以宮澤遲的身份絕不會懷疑她根本就只是純利用他,給自己鍍一層光環,來謀取利益。

畢竟宮氏下一任繼承人夫人的位置,不知道圈子裡有多少雙冒著綠光的眼睛都盯著呢。

“走吧。”

宮澤遲抬手看了看腕上的機械錶,“跟我去休息室,你可以小憩一會兒。”

“我還有點戲劇表演的書沒看完。”

如果是在一個小時之前,鴉隱會欣然前往想辦法加深與對方的聯絡。

但現在不同,她的口袋裡還有一個‘定時炸彈’需要妥善處理。

之前一個成野森,就已經被宮澤遲隱約點過幾次。

這會兒再跑出來個於燼落,只怕會加重他的不滿。

危機感是獨佔欲的延續,但如果操作不當,很容易起反效果。

鴉隱並不認為現在的宮澤遲對她能有多深的感情,不過是探究欲和征服欲作祟。

“你可以帶去休息室看。”

鴉隱稍稍抬頭,仔細觀察著宮澤遲的表情,“可是我已經跟橙子約好了,要一起去圖書館度過午休。”

“本來就翹掉了跟她一塊兒用餐的約定了……”

宮澤遲站起身,視線落到了少女的臉上:“你好像很喜歡給人起暱稱?”

緩慢地眨了眨眼睛,鴉隱不知道話題怎麼又跳到了另一個維度:“呃,會長大人的意思是?”

“隨便你。”

說完,宮澤遲似乎並不再強邀她一起去休息室,抬腳就走。

鴉隱也跟著往外走,哪知剛一出卡座,就迎面遇上了雙手揣兜走上來的於燼落。

她錯開了視線,一臉淡定的繼續往前走——

“鴉隱。
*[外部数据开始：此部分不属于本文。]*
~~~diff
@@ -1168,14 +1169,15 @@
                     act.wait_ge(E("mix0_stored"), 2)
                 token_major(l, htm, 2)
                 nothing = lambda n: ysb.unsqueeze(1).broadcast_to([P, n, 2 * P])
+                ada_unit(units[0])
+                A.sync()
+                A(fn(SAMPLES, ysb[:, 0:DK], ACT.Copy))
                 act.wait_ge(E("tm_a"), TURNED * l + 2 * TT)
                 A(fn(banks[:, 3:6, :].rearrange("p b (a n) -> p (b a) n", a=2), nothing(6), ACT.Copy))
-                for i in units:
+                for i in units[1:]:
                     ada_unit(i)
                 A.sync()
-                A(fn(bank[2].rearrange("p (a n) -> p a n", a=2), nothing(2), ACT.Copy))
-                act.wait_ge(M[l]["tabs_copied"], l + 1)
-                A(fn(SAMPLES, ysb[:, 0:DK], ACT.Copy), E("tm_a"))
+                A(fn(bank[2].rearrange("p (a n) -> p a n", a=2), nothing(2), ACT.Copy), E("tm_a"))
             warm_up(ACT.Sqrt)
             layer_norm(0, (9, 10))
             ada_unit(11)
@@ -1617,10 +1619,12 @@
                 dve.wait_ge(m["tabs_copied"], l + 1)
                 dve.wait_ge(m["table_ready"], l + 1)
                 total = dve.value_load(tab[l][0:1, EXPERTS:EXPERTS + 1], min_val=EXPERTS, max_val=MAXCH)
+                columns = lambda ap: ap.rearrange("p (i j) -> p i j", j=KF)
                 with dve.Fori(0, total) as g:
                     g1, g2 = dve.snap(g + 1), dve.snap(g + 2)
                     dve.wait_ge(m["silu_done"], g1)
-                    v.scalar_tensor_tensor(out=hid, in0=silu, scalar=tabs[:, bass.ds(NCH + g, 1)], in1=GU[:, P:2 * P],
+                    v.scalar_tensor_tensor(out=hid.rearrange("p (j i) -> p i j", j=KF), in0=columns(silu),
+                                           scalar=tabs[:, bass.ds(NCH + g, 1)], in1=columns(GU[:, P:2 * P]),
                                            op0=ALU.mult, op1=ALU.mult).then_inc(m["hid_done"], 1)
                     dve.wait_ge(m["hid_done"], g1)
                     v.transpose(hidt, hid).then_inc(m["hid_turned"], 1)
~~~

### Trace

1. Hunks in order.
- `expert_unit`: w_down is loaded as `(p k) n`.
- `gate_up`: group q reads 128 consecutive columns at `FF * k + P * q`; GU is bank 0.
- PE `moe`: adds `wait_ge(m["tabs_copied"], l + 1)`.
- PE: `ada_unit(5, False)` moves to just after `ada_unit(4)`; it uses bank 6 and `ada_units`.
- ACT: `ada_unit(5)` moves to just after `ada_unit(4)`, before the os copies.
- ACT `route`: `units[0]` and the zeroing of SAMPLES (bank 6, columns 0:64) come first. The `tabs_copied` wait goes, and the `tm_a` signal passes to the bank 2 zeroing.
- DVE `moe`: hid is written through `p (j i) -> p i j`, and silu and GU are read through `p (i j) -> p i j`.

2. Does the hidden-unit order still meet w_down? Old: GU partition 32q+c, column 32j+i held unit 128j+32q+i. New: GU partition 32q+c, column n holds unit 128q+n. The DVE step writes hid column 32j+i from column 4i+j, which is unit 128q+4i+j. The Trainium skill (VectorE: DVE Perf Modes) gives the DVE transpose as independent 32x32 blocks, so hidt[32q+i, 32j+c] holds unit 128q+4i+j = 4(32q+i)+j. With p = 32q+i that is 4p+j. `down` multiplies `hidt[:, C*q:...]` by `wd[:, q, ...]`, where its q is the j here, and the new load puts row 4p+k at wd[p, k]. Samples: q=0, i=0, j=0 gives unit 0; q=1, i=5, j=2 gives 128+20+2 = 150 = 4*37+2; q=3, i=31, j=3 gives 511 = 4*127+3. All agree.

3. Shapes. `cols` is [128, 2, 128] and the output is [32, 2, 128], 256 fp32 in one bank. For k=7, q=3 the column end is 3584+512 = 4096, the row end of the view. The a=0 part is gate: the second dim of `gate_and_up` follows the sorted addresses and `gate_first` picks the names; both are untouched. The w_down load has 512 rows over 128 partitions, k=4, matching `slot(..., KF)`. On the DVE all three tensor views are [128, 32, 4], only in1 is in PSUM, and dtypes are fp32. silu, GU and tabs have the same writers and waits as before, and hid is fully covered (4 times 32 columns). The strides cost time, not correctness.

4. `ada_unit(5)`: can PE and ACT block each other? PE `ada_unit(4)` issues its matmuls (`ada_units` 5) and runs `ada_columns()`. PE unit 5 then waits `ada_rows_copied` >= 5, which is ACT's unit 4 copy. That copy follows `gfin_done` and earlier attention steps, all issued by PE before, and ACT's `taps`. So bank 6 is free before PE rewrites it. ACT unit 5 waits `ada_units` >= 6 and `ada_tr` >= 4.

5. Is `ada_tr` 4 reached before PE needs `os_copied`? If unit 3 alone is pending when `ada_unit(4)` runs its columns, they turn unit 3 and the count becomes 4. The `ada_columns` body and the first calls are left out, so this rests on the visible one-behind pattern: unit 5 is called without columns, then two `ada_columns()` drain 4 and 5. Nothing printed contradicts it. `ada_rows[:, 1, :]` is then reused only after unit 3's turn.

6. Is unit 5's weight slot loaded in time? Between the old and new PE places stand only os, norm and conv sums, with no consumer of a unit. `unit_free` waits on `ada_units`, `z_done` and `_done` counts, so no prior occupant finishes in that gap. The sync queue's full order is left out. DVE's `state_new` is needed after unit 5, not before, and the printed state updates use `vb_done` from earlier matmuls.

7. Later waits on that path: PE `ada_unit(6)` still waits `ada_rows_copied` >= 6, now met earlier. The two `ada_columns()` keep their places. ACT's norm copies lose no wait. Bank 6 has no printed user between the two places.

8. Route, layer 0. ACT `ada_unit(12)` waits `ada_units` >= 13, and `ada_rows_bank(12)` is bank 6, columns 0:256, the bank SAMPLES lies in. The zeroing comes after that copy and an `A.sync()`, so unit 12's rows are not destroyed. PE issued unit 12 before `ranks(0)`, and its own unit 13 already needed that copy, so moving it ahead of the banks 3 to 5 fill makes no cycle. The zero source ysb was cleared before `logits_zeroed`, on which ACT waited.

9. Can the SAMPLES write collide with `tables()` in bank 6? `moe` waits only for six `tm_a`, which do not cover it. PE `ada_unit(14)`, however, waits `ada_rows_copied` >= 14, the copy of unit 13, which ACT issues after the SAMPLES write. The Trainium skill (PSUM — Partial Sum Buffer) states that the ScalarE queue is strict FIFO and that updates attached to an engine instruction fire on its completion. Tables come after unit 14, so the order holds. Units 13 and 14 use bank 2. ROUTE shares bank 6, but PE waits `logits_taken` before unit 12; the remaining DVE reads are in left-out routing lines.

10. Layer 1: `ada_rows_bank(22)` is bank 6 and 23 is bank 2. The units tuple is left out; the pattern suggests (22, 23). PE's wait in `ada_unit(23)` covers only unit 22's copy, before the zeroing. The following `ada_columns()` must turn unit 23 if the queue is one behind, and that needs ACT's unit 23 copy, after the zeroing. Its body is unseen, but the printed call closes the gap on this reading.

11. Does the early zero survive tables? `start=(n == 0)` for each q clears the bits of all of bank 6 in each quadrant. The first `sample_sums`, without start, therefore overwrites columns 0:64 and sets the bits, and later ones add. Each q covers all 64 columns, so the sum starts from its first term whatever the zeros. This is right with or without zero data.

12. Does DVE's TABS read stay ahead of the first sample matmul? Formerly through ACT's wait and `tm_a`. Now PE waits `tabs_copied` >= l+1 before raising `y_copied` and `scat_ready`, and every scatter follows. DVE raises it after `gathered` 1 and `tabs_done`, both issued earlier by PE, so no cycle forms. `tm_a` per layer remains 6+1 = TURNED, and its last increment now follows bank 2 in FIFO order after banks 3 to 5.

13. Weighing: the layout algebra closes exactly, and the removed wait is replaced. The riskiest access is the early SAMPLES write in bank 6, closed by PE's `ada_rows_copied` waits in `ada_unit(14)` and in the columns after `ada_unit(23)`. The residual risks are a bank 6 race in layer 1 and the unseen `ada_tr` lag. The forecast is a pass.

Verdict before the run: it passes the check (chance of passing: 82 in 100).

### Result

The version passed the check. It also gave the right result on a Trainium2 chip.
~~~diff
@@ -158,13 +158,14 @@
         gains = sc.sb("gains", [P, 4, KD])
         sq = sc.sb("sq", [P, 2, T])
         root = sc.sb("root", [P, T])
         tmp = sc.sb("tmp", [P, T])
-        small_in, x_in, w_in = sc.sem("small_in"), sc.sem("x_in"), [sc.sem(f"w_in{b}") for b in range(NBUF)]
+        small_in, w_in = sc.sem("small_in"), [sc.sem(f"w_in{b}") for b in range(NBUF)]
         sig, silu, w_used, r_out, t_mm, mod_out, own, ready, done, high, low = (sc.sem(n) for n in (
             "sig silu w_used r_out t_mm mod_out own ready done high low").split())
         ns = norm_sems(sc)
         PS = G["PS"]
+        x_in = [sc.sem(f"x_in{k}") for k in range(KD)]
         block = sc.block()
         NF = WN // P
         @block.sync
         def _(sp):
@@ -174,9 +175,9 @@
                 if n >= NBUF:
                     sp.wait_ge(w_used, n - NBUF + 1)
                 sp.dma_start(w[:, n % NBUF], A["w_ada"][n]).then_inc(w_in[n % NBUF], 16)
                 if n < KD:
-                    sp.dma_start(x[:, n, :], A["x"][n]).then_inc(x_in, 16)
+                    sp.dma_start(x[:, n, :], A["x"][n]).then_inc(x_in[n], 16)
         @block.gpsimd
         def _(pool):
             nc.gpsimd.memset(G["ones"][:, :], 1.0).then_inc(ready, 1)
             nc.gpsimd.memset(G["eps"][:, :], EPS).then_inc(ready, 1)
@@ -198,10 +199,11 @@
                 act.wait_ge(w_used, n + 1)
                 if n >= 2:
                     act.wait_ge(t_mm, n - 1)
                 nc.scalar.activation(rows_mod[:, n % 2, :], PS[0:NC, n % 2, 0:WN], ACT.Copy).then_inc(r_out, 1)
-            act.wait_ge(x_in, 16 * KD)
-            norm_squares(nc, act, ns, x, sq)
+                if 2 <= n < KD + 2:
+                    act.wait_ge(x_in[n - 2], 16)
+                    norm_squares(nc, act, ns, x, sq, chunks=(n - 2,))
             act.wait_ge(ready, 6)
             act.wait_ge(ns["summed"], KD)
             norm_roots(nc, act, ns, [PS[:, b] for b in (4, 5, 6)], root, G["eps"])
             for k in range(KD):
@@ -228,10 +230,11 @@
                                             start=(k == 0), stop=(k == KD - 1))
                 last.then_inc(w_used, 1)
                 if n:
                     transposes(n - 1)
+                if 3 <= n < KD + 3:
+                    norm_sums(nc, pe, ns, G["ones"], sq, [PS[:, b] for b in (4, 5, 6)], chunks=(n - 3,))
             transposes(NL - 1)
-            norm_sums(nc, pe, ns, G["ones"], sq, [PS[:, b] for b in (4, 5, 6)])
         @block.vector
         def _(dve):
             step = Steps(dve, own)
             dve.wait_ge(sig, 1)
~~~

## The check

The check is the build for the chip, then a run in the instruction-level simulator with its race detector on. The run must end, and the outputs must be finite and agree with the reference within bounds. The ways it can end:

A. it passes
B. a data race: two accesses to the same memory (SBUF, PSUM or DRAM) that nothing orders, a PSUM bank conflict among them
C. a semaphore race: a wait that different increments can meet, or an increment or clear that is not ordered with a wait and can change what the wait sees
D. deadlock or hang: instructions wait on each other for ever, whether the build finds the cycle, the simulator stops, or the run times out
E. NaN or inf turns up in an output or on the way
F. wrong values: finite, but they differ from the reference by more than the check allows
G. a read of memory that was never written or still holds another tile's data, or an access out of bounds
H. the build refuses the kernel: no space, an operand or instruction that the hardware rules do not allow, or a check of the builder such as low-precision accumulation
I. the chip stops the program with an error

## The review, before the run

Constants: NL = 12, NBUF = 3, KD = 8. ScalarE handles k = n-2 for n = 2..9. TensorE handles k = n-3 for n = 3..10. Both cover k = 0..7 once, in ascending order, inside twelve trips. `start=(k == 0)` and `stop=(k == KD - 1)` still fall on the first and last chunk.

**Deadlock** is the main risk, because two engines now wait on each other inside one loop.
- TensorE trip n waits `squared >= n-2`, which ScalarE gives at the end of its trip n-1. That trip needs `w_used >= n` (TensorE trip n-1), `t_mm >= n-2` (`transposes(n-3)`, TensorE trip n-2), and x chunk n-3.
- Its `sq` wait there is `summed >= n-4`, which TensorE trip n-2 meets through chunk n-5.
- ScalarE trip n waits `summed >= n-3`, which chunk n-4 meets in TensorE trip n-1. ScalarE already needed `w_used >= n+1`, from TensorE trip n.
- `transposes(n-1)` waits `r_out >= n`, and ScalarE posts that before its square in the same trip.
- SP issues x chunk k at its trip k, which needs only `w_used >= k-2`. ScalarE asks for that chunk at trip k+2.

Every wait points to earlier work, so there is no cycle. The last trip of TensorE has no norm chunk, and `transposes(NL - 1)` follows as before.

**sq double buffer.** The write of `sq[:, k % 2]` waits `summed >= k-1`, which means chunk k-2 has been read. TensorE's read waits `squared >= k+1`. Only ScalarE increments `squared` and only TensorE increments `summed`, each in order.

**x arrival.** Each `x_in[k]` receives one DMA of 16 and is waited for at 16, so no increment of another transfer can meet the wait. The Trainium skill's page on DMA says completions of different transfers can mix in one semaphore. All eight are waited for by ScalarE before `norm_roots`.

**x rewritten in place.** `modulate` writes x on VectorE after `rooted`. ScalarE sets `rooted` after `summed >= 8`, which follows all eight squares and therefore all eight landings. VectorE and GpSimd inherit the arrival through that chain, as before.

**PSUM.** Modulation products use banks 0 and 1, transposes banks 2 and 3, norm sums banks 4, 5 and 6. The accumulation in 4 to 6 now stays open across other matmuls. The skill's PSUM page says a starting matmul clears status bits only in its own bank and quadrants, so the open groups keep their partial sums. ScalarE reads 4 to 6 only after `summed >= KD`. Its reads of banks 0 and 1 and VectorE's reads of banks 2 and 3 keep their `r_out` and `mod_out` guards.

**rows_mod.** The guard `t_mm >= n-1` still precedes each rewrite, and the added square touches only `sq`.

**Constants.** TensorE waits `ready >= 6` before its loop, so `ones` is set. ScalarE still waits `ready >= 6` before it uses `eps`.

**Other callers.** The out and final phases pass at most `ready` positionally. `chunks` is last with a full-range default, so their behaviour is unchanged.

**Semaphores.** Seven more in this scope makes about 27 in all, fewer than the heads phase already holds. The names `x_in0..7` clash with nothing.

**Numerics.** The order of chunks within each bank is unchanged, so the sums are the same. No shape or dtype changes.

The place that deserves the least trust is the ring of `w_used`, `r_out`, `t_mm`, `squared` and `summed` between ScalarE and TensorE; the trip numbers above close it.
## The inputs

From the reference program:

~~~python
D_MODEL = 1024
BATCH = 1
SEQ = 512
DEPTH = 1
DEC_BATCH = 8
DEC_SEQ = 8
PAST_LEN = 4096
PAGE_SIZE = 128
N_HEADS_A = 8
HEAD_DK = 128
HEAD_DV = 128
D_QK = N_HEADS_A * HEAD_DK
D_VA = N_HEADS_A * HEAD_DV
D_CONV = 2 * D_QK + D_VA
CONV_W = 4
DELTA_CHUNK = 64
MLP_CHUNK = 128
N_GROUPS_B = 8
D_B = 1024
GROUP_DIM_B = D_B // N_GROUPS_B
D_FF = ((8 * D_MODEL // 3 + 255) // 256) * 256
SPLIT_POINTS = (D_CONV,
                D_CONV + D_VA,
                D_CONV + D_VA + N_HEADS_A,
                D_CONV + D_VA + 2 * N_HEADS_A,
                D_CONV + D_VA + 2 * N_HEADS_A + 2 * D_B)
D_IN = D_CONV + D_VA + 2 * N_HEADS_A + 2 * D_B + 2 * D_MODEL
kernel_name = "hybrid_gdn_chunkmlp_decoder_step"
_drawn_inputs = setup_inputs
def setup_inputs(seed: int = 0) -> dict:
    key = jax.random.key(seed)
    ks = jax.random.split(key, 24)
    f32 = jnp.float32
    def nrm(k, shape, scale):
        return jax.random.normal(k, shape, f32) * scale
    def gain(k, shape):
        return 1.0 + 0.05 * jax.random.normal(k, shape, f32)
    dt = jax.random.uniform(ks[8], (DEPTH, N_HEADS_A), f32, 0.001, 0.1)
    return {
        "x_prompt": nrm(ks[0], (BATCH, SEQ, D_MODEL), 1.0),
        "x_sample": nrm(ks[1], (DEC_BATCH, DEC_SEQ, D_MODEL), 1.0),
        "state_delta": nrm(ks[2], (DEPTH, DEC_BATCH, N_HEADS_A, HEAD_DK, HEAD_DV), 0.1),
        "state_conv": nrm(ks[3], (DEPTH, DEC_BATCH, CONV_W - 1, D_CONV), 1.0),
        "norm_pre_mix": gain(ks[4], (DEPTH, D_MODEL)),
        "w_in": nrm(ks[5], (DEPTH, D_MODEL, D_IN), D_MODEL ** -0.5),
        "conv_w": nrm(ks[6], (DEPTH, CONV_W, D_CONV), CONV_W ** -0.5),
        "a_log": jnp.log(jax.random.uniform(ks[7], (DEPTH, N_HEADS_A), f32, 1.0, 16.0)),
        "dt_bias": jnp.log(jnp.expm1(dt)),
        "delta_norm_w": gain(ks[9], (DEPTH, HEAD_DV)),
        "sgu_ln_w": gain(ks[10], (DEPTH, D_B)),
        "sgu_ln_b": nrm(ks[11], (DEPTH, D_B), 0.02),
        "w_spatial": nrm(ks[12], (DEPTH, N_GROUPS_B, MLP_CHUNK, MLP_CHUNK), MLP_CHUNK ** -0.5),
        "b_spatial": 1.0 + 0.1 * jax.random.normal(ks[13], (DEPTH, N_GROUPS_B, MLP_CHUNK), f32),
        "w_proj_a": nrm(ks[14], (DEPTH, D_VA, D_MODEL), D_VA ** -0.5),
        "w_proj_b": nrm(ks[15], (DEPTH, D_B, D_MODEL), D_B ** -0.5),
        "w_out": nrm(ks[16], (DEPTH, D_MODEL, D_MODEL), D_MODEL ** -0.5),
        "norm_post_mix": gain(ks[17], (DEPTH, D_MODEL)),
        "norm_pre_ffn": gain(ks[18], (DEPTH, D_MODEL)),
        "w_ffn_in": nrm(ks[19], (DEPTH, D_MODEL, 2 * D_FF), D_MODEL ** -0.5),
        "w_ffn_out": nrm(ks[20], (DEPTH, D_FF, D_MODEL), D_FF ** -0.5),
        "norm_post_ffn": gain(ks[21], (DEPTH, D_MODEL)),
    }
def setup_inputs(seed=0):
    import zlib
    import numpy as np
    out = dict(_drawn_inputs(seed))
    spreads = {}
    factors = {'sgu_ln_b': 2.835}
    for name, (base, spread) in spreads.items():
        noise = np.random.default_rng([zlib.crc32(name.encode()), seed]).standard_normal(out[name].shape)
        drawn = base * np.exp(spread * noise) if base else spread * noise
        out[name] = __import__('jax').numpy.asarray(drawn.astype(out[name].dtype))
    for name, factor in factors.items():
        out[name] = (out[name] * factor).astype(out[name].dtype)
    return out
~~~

”

鴉隱頓下了腳步,揣進口袋裡的手立刻攥緊戒指盒,“有什麼事嗎?於燼落?”

宮澤遲聞聲也停下了步伐,轉身看向身後的兩人,淺綠色的眼眸裡意味不明。

“啊……沒事,不能打個招呼嗎?”

於燼落笑意盈盈地開口,視線越過鴉隱的肩線,看了眼她身後的宮澤遲。

“好歹是一個班的同學呢,咱們不是還有個小組群嗎?”

“抬頭不見低頭見的——”

頓了頓,他的視線又落回到了鴉隱的臉上,聲線溫柔:“只是想提醒你一下,別忘了放課後,要去戲劇社開會。”

鴉隱的心跳直衝180,卻還要繃住麵皮不露出一絲破綻:“知道了,謝謝。”

於燼落依舊笑得溫和:“那下午見。”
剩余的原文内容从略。